» DESCRIPTION OF THE TASK
The expected answer is the set of lines in the data below between the line holding "a flat view" and the line holding "3. Slot map.", inclusive, written out exactly.

» PROVIDED DATA
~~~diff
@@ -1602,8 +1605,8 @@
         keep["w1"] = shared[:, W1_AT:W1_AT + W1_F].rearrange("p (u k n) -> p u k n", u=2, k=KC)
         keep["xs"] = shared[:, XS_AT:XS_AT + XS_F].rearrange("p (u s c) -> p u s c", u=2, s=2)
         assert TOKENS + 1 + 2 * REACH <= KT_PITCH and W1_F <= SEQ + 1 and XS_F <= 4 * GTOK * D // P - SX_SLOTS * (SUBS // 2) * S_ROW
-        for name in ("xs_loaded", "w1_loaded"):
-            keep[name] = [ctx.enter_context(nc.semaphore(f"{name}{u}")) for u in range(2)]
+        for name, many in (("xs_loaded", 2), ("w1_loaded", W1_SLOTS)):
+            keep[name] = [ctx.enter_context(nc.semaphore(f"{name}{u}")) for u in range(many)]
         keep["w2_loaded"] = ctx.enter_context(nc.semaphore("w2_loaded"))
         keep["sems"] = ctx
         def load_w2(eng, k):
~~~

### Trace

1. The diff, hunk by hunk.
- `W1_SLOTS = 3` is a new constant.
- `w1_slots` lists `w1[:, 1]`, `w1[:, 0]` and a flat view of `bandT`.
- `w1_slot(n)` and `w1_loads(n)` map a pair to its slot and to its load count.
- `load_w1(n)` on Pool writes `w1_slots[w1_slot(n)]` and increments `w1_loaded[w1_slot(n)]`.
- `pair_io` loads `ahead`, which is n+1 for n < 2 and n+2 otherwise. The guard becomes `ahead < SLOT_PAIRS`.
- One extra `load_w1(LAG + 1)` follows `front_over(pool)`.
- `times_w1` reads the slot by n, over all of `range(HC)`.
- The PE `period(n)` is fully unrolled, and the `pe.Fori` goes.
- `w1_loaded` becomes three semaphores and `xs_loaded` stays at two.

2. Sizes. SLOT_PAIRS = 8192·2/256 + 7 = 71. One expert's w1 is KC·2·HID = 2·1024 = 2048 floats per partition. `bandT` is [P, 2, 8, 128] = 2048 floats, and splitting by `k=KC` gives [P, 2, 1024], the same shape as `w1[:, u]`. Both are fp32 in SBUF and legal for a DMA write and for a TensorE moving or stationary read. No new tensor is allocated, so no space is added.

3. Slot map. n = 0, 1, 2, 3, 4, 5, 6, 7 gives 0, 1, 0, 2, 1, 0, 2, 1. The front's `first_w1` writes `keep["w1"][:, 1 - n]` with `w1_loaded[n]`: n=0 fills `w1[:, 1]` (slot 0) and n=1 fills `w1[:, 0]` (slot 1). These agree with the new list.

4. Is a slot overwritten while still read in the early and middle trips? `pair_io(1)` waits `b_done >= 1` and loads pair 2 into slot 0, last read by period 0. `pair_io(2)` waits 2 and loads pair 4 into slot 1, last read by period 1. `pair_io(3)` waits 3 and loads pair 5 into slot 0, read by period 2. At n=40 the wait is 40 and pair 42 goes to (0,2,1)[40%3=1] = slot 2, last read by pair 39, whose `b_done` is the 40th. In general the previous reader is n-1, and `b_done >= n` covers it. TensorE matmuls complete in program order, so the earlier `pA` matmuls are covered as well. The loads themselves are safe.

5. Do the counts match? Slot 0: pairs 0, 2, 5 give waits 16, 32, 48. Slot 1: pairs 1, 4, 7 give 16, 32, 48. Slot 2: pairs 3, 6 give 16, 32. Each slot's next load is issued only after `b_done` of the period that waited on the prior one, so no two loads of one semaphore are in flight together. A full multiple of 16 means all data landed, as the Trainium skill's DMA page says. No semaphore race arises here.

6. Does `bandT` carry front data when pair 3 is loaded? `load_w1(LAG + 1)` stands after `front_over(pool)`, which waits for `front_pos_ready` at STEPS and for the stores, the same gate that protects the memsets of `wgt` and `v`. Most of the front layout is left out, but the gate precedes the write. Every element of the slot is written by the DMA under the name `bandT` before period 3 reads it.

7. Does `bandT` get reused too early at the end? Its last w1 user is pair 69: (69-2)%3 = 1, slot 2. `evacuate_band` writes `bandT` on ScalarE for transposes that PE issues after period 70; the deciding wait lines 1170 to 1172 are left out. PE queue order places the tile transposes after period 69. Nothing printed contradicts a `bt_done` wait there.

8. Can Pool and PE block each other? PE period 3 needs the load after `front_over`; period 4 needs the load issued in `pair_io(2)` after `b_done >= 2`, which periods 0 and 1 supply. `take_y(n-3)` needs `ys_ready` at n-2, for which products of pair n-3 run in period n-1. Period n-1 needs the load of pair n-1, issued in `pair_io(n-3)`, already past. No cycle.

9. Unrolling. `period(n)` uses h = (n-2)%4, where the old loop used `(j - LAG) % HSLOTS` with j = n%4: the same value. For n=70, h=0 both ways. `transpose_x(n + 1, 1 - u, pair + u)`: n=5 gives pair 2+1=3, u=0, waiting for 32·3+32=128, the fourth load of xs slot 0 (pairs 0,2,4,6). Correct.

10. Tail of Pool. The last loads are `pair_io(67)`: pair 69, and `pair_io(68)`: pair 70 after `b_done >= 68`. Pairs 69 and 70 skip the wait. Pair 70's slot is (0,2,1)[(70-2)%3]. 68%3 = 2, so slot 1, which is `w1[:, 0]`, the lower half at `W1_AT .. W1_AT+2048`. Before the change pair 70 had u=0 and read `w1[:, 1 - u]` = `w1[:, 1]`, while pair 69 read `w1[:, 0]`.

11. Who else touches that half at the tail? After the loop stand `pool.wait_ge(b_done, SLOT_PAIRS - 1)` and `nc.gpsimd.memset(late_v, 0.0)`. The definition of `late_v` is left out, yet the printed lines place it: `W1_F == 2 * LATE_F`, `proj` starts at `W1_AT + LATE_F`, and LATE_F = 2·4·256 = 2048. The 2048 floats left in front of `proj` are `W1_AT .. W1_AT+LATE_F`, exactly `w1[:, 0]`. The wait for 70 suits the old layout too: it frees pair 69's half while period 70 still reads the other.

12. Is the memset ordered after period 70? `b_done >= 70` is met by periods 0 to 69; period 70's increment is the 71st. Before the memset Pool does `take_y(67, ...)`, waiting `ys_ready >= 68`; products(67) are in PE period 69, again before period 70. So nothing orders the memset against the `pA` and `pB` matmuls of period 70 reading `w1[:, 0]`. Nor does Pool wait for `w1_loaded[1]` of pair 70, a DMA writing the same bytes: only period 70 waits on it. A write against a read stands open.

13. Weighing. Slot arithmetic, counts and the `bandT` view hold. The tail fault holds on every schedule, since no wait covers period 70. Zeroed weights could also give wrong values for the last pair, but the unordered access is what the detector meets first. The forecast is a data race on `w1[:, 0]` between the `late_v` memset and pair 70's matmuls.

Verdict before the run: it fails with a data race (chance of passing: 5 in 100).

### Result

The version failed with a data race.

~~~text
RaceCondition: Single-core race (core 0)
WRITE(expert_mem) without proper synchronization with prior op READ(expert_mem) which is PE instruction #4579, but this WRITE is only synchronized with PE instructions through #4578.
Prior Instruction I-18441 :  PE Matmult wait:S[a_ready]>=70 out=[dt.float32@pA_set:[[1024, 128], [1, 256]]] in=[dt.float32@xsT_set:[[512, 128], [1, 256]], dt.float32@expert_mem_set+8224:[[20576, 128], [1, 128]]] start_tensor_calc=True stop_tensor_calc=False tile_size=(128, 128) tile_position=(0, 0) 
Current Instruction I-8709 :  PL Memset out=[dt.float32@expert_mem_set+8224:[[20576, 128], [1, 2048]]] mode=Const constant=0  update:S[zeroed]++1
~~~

» YOUR RESPONSE
- `w1_slots` lists `w1[:, 1]`, `w1[:, 0]` and a flat view of `bandT`.
- `w1_slot(n)` and `w1_loads(n)` map a pair to its slot and to its load count.
- `load_w1(n)` on Pool writes `w1_slots[w1_slot(n)]` and increments `w1_loaded[w1_slot(n)]`.
- `pair_io` loads `ahead`, which is n+1 for n < 2 and n+2 otherwise. The guard becomes `ahead < SLOT_PAIRS`.
- One extra `load_w1(LAG + 1)` follows `front_over(pool)`.
- `times_w1` reads the slot by n, over all of `range(HC)`.
- The PE `period(n)` is fully unrolled, and the `pe.Fori` goes.
- `w1_loaded` becomes three semaphores and `xs_loaded` stays at two.

2. Sizes. SLOT_PAIRS = 8192·2/256 + 7 = 71. One expert's w1 is KC·2·HID = 2·1024 = 2048 floats per partition. `bandT` is [P, 2, 8, 128] = 2048 floats, and splitting by `k=KC` gives [P, 2, 1024], the same shape as `w1[:, u]`. Both are fp32 in SBUF and legal for a DMA write and for a TensorE moving or stationary read. No new tensor is allocated, so no space is added.

3. Slot map. n = 0, 1, 2, 3, 4, 5, 6, 7 gives 0, 1, 0, 2, 1, 0, 2, 1. The front's `first_w1` writes `keep["w1"][:, 1 - n]` with `w1_loaded[n]`: n=0 fills `w1[:, 1]` (slot 0) and n=1 fills `w1[:, 0]` (slot 1). These agree with the new list.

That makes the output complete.